We can guessly say it’s quite possible an approval will come in the first quarter of next year, once the SEC completes its full assessment. If the application gets approved, it will be a positive step forward for the institutional adoption of crypto.
What is bitcoin ETF?
A Bitcoin ETF, or Exchange-Traded Fund, is a financial product that tracks the price of bitcoin. It allows investors to gain exposure to the price movements of bitcoin without having to directly buy, hold, and store the cryptocurrency themselves. The bitcoin ETFs are seen as a more convenient and regulated way for traditional investors to gain exposure to bitcoin’s price movements, compared to directly buying and holding bitcoin on cryptocurrency exchanges. They offer liquidity and ease of trading and are often perceived as less risky regarding custody and security.
2. How does an ETF work?
A financial institution or asset management company creates a fund specifically designed to track the price of bitcoin. This fund holds a reserve of actual bitcoins or, more commonly, bitcoin futures contracts and other financial instruments tied to bitcoin’s price. This fund is structured as an exchange-traded fund, which means it can be bought and sold on traditional stock exchanges like stocks. This makes it easy for investors to access bitcoin price exposure through their regular brokerage accounts.

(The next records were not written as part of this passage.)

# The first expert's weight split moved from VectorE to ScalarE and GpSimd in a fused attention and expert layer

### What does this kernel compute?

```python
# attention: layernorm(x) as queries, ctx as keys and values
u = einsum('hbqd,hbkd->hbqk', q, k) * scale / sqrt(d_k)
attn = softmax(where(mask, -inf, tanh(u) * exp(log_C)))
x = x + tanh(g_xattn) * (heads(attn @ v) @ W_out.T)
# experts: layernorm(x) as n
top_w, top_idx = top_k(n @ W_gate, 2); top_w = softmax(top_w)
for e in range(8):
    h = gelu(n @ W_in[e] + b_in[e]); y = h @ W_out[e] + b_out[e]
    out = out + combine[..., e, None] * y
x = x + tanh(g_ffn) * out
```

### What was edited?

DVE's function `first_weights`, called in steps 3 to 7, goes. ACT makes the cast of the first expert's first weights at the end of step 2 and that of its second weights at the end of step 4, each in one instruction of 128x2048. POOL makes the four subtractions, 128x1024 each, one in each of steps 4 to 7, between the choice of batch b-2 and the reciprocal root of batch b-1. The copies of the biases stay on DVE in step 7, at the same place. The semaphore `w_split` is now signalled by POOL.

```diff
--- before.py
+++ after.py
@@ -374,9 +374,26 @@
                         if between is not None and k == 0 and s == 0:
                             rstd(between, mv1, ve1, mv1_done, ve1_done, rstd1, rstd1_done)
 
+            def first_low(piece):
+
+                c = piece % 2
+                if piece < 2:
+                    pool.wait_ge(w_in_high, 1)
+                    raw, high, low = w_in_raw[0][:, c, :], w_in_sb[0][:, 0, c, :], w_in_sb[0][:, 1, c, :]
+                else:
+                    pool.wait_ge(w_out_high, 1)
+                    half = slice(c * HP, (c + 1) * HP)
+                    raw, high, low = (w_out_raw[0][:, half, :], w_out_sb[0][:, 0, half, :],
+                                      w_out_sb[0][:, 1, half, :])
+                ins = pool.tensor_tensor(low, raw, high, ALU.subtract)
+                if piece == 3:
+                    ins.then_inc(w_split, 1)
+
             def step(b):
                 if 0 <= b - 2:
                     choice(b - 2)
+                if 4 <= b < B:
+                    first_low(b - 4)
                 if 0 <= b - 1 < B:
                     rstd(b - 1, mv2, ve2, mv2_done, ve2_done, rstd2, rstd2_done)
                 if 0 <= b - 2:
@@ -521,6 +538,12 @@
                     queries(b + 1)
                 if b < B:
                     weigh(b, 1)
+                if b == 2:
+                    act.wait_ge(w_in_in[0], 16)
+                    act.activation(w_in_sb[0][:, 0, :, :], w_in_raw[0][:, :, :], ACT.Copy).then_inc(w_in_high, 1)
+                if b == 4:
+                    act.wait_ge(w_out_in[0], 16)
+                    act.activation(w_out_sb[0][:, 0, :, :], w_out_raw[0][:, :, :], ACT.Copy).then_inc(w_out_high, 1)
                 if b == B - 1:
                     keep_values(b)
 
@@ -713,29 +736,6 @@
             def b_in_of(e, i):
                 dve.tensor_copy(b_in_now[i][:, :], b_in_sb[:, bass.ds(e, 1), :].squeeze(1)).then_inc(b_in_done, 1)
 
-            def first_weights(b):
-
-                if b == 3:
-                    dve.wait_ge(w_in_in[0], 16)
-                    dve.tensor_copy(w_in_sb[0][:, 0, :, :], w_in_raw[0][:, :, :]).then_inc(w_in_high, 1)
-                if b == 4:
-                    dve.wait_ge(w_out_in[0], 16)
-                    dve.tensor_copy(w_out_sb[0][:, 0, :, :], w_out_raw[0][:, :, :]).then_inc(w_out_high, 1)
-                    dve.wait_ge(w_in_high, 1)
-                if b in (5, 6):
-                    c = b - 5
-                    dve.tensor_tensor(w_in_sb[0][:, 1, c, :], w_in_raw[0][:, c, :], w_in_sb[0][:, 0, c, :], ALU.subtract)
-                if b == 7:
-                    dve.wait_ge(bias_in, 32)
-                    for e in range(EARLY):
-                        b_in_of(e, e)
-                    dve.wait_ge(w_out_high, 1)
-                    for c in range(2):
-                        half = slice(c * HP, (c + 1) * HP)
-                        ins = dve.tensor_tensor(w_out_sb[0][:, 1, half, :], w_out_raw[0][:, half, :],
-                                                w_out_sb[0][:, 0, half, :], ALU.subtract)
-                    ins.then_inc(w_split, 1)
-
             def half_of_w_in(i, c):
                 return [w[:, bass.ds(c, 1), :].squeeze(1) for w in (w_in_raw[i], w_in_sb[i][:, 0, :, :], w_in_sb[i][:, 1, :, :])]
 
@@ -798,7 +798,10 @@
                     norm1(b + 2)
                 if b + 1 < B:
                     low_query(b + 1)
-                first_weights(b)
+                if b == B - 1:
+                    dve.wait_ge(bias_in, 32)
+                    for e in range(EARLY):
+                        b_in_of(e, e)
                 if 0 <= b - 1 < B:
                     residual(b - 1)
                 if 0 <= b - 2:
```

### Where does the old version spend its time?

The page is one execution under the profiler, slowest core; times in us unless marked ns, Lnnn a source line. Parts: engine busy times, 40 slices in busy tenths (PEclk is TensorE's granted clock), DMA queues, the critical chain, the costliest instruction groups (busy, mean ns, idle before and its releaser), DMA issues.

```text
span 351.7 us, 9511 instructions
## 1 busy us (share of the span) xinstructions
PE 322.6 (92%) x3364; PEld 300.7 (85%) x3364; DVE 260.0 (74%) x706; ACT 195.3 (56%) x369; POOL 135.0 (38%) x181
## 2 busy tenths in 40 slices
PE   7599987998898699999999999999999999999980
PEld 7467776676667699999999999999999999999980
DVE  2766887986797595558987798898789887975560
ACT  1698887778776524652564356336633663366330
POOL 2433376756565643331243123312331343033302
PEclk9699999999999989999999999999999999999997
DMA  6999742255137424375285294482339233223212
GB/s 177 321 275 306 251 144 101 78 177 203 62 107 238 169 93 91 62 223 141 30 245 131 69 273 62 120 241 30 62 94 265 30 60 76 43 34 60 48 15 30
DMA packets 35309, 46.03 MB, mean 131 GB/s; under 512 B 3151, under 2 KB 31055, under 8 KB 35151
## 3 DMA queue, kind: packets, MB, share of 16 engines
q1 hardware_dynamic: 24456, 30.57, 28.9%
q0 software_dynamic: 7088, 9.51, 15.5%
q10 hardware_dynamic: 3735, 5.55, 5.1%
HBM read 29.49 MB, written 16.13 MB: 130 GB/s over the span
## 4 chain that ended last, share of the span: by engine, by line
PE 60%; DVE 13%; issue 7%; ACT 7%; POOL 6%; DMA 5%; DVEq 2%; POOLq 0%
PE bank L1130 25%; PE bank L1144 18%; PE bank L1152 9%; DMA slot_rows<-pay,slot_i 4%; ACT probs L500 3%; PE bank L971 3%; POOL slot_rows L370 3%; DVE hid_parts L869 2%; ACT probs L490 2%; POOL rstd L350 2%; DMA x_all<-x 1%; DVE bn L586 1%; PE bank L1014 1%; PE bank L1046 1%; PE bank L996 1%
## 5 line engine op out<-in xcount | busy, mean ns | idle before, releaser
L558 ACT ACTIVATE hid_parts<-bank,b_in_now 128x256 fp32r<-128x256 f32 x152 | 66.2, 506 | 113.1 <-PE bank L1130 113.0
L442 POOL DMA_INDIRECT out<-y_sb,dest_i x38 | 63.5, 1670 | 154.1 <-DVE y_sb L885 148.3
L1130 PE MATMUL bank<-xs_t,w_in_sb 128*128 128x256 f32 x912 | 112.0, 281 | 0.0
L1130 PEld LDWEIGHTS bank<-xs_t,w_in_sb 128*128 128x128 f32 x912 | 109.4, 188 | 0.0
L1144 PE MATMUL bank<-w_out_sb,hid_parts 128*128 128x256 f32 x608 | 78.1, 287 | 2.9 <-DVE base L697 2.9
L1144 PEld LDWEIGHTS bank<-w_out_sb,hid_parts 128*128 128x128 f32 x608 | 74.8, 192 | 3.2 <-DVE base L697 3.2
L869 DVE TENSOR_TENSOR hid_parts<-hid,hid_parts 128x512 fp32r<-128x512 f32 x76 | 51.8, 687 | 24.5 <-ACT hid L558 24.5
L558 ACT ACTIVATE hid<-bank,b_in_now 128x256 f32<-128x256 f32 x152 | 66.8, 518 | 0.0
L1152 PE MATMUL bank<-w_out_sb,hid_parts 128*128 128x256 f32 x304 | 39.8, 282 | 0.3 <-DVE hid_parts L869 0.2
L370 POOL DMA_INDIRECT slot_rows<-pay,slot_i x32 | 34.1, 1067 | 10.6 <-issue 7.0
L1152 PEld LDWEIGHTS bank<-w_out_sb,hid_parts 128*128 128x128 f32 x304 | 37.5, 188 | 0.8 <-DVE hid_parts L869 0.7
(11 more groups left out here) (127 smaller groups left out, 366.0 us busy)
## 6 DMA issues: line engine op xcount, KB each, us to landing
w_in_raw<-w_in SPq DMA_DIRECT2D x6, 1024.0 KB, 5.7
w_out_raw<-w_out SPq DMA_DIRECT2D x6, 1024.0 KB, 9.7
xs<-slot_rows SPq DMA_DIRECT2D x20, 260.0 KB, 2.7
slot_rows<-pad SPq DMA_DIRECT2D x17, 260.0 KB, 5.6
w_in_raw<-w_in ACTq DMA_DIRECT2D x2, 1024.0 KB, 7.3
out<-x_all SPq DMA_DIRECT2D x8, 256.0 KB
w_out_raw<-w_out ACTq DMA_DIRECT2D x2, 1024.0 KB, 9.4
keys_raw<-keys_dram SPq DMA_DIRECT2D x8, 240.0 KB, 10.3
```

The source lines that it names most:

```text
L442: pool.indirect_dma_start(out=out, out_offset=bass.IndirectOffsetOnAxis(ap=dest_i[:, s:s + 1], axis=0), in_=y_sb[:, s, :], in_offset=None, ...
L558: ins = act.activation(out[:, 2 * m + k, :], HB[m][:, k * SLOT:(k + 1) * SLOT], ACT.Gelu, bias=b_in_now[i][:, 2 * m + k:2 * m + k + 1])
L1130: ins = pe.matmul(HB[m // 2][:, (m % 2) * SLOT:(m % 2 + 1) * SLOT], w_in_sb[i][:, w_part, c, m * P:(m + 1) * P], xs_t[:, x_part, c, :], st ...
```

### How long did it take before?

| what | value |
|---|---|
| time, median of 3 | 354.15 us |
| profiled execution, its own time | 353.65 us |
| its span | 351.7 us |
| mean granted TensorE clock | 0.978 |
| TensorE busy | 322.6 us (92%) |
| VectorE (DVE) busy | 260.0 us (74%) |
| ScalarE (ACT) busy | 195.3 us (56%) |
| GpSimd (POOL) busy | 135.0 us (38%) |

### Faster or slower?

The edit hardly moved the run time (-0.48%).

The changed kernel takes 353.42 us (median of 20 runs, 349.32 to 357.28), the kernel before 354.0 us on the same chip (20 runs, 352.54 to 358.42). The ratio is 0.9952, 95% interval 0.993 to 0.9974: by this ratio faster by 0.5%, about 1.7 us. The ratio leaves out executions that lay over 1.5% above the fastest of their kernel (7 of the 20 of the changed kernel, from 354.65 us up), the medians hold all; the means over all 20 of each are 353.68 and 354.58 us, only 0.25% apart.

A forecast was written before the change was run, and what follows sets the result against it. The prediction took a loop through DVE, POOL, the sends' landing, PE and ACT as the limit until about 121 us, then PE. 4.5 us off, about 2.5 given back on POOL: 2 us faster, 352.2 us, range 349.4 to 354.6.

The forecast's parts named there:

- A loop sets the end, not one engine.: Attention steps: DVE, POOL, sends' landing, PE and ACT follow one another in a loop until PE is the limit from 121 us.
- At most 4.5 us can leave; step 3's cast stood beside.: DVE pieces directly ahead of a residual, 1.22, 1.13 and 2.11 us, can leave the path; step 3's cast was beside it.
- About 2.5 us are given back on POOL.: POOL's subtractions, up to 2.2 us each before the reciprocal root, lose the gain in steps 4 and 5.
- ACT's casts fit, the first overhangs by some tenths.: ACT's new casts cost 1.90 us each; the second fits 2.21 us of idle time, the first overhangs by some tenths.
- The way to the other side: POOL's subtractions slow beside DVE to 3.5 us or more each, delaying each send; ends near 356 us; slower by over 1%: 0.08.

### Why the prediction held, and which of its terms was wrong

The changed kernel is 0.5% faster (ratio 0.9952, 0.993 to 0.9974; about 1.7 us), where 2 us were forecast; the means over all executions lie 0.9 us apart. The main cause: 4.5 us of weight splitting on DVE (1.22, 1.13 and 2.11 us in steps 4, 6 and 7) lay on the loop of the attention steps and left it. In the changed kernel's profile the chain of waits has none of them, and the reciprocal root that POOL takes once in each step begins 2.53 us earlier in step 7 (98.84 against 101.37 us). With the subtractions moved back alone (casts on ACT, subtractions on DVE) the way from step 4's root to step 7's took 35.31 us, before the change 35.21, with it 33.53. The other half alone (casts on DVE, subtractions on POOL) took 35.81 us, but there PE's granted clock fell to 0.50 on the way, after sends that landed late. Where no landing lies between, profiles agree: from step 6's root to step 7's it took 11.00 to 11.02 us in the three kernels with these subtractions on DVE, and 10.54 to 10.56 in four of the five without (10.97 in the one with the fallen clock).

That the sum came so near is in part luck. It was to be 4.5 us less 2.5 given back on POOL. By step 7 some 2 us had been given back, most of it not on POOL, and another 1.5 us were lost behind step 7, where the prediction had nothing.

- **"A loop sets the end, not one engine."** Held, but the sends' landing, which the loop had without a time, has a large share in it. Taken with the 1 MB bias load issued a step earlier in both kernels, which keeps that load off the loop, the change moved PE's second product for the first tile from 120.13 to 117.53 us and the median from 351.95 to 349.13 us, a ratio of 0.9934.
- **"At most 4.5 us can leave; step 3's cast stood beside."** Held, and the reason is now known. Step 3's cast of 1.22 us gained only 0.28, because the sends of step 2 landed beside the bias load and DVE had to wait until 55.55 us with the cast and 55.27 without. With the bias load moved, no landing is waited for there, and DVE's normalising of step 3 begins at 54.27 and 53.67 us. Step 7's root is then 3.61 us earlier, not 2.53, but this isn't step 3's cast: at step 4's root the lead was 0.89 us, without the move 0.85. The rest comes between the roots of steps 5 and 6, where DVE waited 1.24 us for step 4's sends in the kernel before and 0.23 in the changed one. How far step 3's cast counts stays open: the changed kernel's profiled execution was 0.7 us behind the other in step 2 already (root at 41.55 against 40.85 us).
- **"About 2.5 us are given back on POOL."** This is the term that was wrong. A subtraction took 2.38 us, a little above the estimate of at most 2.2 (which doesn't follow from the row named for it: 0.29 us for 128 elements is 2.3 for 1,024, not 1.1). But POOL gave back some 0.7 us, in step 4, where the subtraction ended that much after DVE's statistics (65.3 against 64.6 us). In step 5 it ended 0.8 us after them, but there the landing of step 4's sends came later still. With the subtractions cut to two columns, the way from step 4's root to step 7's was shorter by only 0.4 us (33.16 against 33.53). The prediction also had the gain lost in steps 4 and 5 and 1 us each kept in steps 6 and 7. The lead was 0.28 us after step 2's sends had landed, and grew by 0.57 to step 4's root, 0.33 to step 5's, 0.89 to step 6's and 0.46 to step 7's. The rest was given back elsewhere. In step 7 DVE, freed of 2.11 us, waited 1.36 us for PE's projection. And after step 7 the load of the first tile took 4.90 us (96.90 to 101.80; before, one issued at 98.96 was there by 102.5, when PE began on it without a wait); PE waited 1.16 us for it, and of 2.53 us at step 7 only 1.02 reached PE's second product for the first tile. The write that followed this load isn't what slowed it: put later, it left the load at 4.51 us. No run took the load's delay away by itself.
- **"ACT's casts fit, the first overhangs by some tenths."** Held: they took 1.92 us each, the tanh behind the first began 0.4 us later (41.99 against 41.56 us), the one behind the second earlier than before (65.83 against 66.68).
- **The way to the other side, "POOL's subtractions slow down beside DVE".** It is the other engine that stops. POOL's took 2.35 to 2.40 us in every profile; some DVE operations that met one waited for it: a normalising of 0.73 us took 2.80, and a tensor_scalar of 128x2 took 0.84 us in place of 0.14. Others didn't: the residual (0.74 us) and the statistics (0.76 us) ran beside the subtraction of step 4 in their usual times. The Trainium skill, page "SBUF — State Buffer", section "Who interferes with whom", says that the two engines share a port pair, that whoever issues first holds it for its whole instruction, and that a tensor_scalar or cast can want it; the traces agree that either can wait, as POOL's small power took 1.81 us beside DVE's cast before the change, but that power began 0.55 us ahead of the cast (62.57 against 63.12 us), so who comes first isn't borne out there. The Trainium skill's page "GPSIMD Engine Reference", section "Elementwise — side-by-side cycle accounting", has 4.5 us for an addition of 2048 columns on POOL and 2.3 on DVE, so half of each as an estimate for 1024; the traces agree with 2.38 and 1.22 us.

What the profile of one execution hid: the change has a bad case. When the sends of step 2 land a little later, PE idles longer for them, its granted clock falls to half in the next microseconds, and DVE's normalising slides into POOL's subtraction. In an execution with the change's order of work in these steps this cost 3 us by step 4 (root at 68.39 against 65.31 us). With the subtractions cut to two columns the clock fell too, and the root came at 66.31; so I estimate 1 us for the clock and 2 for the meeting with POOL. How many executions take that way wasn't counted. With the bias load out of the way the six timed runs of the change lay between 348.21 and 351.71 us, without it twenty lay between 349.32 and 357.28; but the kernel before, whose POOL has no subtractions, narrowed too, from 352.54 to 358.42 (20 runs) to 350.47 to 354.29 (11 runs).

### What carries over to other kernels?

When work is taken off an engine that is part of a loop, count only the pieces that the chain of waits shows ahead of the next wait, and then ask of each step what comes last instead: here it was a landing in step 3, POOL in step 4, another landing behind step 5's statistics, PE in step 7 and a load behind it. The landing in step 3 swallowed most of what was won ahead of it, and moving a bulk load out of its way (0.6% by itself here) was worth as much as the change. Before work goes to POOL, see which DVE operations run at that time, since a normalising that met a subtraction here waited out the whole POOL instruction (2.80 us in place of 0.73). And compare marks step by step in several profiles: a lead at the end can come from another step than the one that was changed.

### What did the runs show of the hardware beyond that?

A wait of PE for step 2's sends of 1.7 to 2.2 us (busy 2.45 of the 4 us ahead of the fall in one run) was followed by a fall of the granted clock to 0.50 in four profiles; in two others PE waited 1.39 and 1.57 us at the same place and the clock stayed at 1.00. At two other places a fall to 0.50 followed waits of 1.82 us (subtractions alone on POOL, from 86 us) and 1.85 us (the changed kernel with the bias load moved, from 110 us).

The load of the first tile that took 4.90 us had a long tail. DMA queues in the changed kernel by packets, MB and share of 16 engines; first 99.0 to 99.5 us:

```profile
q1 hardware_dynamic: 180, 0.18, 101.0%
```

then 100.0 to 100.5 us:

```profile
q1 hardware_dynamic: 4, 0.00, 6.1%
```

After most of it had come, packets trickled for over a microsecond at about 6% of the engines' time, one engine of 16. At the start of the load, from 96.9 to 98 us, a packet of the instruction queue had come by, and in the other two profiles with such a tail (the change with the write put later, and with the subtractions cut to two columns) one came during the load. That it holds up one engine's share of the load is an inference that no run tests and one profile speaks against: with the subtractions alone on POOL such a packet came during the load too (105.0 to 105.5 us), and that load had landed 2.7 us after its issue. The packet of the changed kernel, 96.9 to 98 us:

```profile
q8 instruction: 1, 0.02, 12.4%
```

3. How bitcoin ETF price is decided?
The price of the bitcoin ETF shares is usually designed to mirror the price of bitcoin itself. The fund’s performance is directly tied to the underlying bitcoin price minus any management fees and expenses.
4. Bitcoin ETFs vs. Blockchain ETFs
Bitcoin ETFs track the price of bitcoin and trade on standard stock exchanges, whereas Blockchain ETFs track the stock market prices of corporations that have invested in blockchain technology in their fund.